Where a line of the material includes the string "reads", copy that line.

== Segment start ==

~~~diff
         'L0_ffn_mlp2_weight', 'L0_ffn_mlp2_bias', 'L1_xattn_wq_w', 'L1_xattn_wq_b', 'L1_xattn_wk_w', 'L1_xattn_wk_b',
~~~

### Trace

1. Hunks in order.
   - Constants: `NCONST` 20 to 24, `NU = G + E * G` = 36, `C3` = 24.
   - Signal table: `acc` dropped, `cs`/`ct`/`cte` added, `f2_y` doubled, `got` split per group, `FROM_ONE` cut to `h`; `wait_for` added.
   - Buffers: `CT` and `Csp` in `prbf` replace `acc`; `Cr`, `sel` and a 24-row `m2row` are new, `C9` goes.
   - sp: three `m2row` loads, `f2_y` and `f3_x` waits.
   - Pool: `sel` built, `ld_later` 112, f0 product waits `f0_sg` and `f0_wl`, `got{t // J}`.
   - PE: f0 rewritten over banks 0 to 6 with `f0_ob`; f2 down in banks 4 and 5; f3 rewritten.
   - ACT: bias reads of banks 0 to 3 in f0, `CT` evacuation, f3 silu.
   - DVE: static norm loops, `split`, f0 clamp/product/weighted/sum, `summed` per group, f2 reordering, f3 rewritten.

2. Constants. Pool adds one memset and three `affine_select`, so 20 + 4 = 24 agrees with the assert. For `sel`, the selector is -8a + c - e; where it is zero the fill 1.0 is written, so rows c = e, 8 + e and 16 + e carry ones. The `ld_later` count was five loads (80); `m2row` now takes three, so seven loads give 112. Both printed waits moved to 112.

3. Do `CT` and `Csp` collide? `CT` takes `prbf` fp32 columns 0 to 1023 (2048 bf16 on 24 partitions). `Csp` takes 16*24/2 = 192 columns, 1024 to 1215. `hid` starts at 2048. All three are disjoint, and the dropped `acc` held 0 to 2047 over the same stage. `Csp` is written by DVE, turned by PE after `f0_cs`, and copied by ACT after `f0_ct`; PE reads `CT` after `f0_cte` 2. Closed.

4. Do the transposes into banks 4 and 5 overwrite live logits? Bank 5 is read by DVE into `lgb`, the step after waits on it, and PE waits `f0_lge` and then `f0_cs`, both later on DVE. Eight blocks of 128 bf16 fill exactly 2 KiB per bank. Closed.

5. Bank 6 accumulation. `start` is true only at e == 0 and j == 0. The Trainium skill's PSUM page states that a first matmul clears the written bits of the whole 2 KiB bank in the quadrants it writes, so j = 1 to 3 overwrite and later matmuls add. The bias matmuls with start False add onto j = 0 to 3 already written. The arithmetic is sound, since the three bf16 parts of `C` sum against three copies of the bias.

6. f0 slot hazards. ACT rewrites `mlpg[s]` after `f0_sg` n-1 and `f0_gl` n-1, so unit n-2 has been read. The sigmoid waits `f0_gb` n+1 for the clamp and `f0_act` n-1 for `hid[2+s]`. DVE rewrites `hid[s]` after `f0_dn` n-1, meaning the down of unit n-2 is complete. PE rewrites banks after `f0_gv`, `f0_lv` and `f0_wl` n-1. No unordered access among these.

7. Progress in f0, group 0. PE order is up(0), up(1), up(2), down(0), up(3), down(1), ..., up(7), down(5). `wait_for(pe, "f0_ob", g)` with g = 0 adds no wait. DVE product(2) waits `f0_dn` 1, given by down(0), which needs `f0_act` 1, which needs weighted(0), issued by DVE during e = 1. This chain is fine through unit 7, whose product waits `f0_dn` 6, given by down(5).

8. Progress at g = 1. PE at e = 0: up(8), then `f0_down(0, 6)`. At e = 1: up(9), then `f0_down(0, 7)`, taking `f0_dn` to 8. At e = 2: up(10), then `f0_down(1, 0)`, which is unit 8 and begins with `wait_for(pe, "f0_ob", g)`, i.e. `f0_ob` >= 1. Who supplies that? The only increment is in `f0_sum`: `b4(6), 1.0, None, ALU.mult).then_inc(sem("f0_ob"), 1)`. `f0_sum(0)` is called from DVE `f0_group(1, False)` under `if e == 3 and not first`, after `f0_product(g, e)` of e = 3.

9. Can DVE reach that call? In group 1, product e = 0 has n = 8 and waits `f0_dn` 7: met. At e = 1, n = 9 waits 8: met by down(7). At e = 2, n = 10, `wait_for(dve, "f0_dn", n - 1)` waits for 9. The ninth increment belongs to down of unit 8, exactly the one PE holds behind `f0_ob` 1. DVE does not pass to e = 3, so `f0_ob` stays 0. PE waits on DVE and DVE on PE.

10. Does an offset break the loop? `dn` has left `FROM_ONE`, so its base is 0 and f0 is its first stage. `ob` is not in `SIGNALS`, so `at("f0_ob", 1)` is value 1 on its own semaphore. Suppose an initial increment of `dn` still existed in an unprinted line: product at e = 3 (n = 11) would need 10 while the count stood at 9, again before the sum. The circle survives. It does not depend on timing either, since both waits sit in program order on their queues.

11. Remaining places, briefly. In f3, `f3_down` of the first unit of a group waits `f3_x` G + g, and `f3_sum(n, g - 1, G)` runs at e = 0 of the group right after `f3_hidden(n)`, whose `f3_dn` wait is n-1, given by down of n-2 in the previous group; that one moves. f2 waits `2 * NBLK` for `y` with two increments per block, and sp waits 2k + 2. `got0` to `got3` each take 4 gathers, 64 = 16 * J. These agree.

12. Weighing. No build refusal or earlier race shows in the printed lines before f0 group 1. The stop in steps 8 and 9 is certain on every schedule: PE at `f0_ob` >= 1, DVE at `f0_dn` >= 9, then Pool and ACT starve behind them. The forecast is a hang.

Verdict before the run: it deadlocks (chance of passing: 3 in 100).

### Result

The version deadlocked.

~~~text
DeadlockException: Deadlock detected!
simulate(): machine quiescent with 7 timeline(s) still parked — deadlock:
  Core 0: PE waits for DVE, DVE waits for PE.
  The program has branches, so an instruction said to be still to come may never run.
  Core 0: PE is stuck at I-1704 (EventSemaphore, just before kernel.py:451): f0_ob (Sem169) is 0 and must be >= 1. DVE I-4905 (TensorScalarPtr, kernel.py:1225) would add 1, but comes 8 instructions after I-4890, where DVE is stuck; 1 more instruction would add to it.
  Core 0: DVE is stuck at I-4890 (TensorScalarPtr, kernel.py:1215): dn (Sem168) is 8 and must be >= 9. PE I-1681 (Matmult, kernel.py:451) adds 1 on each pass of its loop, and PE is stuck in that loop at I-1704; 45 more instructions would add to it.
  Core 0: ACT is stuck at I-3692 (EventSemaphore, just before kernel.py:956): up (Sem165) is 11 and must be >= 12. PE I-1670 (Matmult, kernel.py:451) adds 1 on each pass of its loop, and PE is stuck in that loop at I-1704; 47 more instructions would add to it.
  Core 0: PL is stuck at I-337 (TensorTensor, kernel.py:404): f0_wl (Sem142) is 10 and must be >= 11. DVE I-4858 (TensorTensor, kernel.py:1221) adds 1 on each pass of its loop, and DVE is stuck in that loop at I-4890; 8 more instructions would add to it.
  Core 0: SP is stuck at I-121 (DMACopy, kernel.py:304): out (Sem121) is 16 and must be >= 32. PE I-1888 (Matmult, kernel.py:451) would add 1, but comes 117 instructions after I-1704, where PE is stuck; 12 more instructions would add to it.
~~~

== Segment end ==

--- Output for this task ---
   - ACT: bias reads of banks 0 to 3 in f0, `CT` evacuation, f3 silu.
3. Do `CT` and `Csp` collide? `CT` takes `prbf` fp32 columns 0 to 1023 (2048 bf16 on 24 partitions). `Csp` takes 16*24/2 = 192 columns, 1024 to 1215. `hid` starts at 2048. All three are disjoint, and the dropped `acc` held 0 to 2047 over the same stage. `Csp` is written by DVE, turned by PE after `f0_cs`, and copied by ACT after `f0_ct`; PE reads `CT` after `f0_cte` 2. Closed.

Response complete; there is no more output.